━━ Material for the task ━━

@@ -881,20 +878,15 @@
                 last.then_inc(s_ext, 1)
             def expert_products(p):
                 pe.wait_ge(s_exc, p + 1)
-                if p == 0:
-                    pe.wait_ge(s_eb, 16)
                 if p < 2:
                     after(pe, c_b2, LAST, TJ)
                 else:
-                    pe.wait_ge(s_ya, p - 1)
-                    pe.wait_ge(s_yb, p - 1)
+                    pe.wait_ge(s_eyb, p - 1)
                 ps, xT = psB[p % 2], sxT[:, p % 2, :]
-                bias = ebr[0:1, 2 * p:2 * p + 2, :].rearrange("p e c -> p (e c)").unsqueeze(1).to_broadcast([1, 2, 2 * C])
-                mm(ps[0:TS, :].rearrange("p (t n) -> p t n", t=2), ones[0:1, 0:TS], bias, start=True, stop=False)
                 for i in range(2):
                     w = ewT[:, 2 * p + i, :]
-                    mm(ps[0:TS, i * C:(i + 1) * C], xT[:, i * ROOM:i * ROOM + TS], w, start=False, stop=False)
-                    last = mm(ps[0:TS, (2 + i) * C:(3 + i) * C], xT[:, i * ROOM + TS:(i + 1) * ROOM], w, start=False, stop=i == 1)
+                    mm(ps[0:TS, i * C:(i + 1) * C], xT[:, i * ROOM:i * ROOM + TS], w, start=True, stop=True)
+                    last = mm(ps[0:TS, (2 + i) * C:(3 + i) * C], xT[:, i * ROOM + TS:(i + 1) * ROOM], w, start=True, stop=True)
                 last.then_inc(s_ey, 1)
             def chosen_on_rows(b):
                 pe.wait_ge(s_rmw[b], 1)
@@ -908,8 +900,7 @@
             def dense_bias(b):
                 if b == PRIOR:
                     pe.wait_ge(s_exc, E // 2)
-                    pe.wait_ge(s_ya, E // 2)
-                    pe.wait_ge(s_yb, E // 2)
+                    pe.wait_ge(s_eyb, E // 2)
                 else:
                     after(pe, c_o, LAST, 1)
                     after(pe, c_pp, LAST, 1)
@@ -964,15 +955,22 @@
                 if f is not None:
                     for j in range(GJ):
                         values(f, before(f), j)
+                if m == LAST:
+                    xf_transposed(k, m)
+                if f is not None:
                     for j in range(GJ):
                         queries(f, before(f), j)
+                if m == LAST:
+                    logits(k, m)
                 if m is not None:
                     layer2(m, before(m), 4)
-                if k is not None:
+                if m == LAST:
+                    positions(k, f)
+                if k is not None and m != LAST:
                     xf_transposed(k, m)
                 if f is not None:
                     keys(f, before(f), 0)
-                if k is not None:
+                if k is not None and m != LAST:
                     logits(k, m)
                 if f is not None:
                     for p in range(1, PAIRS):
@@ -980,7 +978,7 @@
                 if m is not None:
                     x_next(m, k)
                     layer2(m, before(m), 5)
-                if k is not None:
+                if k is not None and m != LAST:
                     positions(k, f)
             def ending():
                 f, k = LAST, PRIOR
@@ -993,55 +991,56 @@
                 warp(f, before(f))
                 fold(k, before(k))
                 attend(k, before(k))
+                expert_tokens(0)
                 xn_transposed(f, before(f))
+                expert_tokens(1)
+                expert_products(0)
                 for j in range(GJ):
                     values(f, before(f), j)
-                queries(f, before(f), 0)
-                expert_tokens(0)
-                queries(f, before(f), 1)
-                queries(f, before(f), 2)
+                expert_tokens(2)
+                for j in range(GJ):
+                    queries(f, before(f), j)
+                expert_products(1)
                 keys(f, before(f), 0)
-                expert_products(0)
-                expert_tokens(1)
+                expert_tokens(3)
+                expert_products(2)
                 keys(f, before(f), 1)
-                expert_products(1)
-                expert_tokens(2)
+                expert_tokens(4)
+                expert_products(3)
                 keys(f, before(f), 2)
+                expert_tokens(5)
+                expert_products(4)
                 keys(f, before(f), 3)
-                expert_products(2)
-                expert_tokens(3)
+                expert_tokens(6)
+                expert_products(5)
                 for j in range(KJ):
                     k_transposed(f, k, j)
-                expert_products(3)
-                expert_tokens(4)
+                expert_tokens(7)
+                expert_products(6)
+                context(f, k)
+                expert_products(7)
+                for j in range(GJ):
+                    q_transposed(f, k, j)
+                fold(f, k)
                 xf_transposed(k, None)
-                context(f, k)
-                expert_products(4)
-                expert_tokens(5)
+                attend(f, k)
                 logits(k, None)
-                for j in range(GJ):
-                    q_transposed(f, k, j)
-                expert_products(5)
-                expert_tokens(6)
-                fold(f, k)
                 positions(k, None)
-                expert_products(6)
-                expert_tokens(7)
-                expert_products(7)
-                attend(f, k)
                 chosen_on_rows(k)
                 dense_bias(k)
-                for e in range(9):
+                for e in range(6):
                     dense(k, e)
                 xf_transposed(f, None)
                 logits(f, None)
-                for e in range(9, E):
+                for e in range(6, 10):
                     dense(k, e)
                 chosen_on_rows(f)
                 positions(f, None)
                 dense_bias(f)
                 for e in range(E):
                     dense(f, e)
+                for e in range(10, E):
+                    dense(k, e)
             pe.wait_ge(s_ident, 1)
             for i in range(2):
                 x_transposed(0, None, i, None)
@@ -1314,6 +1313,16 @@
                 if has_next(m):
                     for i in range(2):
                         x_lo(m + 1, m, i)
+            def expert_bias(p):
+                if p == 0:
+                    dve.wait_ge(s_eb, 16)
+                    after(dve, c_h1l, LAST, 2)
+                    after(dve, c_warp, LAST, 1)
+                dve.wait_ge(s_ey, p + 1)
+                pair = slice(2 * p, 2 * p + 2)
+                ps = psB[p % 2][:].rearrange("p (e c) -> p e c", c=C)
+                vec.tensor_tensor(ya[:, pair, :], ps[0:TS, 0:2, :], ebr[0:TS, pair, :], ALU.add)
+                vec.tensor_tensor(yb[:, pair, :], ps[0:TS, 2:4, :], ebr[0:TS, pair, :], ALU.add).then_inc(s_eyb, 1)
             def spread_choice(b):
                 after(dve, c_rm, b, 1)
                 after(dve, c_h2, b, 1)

━━━
━━ Material for the task ━━

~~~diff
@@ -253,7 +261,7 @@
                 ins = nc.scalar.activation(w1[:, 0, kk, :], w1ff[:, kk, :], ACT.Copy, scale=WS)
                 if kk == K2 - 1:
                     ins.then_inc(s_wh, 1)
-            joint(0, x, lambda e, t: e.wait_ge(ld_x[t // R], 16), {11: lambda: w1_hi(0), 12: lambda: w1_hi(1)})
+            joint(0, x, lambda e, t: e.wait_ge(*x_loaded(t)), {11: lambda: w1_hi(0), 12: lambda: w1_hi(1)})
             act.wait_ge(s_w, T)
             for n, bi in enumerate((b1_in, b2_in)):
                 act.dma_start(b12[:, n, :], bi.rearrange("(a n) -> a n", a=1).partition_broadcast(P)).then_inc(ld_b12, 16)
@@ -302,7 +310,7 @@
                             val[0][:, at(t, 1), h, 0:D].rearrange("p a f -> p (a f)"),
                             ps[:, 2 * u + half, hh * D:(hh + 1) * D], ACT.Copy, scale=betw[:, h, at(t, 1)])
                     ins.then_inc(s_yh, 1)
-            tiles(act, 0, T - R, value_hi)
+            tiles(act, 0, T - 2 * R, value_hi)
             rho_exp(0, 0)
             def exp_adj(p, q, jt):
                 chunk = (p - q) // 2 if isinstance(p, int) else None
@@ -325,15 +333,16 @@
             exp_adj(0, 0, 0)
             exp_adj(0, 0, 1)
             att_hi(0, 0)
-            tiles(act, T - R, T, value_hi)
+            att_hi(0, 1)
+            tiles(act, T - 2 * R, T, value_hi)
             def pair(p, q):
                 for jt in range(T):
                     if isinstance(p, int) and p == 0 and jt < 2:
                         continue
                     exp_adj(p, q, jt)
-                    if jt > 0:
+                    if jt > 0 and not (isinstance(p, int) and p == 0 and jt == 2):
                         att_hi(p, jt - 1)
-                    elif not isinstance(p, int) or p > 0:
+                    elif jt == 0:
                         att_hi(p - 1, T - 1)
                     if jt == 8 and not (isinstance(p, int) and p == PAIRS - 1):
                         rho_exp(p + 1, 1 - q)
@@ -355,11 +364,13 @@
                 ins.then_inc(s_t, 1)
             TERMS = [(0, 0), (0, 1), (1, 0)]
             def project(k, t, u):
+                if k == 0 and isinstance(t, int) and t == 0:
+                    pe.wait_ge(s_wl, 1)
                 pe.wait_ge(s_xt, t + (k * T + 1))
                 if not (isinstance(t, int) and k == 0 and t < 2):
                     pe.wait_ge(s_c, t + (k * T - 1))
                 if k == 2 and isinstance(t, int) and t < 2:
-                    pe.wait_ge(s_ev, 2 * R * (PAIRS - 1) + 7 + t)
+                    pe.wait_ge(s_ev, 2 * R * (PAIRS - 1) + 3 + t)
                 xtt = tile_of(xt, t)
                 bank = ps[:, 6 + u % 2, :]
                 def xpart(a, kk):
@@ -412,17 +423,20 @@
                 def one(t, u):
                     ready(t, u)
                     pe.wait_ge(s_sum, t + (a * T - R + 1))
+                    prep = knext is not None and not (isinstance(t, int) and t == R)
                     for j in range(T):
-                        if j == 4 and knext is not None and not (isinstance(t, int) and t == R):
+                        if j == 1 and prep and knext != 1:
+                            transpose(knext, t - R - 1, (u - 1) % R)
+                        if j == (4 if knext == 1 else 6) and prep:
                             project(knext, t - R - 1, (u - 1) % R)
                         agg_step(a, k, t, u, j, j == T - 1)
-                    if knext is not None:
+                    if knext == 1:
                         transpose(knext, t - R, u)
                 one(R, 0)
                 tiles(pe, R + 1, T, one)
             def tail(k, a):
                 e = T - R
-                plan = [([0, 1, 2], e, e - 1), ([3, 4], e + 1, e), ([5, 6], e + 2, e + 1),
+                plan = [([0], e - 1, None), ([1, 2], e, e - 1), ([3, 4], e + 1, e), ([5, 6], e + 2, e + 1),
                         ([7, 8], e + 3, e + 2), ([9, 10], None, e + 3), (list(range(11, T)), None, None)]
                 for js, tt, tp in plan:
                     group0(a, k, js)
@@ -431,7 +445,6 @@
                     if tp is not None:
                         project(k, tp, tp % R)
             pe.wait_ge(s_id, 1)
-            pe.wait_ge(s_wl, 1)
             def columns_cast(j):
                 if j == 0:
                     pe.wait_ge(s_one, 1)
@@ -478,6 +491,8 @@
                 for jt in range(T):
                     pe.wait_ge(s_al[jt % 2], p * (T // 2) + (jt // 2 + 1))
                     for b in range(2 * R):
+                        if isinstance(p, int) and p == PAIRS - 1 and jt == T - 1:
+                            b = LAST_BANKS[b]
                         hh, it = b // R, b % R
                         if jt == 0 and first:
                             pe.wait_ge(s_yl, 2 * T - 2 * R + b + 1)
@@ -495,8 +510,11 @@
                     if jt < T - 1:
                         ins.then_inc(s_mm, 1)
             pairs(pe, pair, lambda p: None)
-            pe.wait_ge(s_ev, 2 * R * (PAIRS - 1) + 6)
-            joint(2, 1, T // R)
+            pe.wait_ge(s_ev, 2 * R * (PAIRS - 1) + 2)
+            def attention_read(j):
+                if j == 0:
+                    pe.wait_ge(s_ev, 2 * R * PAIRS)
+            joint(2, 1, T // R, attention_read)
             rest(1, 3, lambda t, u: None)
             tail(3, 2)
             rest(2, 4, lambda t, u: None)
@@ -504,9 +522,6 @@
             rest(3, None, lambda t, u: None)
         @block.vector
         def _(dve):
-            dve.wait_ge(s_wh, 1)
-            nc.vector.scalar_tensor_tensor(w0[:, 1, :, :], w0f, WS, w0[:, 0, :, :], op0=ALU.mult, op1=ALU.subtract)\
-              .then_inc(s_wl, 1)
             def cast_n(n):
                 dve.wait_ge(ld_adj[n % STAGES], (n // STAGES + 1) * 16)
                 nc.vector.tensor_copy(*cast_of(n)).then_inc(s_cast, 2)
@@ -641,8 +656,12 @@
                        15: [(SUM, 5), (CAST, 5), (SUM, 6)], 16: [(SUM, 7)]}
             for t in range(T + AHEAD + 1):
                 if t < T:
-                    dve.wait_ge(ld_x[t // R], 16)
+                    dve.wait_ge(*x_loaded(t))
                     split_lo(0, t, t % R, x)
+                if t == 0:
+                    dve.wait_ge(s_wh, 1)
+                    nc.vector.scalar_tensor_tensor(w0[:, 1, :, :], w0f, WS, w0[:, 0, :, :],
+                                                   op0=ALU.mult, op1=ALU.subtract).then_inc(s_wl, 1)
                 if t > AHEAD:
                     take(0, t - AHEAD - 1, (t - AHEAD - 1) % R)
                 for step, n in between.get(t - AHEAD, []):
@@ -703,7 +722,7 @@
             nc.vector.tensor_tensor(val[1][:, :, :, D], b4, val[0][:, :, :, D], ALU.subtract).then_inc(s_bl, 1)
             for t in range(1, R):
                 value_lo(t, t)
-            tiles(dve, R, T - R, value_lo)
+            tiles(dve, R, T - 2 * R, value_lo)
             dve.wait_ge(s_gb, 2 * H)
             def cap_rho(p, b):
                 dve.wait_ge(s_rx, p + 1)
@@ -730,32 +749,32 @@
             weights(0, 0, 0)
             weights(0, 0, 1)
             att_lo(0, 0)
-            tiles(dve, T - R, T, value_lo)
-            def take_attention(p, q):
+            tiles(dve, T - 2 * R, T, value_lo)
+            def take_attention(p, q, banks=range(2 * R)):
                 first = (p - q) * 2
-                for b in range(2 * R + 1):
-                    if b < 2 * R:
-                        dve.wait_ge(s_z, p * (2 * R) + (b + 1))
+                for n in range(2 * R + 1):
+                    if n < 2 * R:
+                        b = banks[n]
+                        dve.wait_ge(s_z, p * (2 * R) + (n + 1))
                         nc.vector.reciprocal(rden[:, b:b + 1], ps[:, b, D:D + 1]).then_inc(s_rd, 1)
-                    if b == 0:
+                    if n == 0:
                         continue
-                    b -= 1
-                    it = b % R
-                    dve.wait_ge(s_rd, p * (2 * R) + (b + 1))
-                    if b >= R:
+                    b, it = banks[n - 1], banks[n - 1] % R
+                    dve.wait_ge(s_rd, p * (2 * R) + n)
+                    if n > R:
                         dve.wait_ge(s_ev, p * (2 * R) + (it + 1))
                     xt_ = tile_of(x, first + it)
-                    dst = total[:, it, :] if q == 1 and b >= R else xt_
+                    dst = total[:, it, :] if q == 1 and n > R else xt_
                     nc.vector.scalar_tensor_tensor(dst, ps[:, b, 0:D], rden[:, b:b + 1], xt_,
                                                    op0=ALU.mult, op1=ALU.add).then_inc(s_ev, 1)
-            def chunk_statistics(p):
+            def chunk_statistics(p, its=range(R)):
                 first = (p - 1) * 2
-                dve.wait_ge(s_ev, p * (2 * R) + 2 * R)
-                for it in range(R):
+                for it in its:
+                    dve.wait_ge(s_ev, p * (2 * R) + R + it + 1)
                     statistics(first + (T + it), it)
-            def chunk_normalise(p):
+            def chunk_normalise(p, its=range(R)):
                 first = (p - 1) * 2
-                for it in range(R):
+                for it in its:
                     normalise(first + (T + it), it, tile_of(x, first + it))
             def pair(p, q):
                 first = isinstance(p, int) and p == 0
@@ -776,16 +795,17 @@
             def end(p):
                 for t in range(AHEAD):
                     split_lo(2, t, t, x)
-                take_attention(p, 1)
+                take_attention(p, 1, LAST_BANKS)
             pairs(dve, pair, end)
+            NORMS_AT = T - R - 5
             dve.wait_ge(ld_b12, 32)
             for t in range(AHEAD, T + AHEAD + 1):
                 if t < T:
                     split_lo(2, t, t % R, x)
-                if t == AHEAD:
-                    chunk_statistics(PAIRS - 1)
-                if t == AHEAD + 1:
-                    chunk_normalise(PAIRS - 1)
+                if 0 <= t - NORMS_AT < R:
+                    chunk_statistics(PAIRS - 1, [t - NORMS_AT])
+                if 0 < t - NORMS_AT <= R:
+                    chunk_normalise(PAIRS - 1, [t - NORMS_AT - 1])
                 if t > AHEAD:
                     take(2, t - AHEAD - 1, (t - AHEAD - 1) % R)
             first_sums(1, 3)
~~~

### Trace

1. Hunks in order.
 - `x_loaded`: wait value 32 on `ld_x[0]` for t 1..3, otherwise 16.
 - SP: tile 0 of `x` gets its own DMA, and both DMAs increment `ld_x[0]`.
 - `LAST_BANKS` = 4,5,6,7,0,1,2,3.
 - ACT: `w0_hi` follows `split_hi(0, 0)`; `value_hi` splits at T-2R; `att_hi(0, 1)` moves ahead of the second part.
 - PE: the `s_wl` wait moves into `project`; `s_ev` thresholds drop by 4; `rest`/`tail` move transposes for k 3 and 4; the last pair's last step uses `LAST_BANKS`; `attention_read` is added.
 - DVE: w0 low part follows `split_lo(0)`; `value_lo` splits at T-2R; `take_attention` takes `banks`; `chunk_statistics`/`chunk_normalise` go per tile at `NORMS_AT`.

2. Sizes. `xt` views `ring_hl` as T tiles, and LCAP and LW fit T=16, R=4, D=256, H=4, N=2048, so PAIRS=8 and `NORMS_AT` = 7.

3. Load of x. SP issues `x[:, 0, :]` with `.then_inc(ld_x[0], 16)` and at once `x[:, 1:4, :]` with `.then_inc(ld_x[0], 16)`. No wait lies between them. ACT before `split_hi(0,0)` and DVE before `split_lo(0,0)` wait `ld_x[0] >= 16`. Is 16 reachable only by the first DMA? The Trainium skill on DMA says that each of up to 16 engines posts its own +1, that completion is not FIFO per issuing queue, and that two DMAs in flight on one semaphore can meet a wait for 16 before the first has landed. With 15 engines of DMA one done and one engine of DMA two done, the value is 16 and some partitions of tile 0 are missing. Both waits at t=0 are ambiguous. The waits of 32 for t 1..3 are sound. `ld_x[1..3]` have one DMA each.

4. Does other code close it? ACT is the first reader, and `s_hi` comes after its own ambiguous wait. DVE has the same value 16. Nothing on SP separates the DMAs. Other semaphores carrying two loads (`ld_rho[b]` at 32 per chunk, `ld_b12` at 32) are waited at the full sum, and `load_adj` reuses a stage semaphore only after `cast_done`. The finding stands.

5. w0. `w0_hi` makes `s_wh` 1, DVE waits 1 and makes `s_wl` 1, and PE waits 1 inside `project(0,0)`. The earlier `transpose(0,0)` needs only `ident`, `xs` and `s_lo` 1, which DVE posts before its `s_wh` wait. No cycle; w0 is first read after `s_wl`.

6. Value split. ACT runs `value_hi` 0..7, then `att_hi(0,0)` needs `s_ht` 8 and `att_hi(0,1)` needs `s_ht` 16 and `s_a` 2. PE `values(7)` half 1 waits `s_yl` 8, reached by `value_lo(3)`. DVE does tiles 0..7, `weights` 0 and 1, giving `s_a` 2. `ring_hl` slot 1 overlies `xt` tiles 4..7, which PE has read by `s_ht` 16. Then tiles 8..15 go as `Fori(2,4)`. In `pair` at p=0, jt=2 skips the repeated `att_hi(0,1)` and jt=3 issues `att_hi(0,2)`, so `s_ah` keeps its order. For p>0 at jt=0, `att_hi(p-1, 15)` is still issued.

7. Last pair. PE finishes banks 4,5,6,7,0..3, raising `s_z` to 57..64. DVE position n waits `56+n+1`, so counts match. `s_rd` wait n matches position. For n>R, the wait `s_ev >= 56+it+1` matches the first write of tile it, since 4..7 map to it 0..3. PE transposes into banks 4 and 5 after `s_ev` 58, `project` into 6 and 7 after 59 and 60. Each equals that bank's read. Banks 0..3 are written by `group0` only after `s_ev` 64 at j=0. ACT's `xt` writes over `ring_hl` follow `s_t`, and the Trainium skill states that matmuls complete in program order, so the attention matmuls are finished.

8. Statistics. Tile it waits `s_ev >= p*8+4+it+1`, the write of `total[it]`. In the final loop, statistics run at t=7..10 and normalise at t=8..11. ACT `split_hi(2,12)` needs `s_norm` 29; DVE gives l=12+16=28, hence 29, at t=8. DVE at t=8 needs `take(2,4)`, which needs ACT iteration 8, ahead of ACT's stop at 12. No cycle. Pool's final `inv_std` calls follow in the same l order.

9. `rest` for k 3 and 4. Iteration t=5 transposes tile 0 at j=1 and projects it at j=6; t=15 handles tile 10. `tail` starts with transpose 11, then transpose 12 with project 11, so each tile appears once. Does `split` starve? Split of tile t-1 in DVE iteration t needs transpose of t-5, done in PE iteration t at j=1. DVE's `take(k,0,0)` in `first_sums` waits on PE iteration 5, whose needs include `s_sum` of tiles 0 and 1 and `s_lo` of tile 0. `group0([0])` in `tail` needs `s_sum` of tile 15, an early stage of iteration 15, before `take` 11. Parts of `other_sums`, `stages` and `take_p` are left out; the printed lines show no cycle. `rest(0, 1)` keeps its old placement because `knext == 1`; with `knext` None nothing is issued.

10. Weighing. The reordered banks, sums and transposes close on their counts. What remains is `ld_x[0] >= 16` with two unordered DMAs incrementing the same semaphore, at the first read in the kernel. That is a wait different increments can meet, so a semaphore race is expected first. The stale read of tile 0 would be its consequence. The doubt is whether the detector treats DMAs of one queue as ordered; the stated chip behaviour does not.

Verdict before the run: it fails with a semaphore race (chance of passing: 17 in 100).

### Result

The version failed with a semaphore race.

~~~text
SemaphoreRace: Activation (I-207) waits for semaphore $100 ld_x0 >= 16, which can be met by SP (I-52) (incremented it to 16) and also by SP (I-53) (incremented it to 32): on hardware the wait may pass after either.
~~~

━━━

§ Work item:
Some lines above contain the word "cycle". Copy each of them.

§ Expected answer:
5. w0. `w0_hi` makes `s_wh` 1, DVE waits 1 and makes `s_wl` 1, and PE waits 1 inside `project(0,0)`. The earlier `transpose(0,0)` needs only `ident`, `xs` and `s_lo` 1, which DVE posts before its `s_wh` wait. No cycle; w0 is first read after `s_wl`.
8. Statistics. Tile it waits `s_ev >= p*8+4+it+1`, the write of `total[it]`. In the final loop, statistics run at t=7..10 and normalise at t=8..11. ACT `split_hi(2,12)` needs `s_norm` 29; DVE gives l=12+16=28, hence 29, at t=8. DVE at t=8 needs `take(2,4)`, which needs ACT iteration 8, ahead of ACT's stop at 12. No cycle. Pool's final `inv_std` calls follow in the same l order.
9. `rest` for k 3 and 4. Iteration t=5 transposes tile 0 at j=1 and projects it at j=6; t=15 handles tile 10. `tail` starts with transpose 11, then transpose 12 with project 11, so each tile appears once. Does `split` starve? Split of tile t-1 in DVE iteration t needs transpose of t-5, done in PE iteration t at j=1. DVE's `take(k,0,0)` in `first_sums` waits on PE iteration 5, whose needs include `s_sum` of tiles 0 and 1 and `s_lo` of tile 0. `group0([0])` in `tail` needs `s_sum` of tile 15, an early stage of iteration 15, before `take` 11. Parts of `other_sums`, `stages` and `take_p` are left out; the printed lines show no cycle. `rest(0, 1)` keeps its old placement because `knext == 1`; with `knext` None nothing is issued.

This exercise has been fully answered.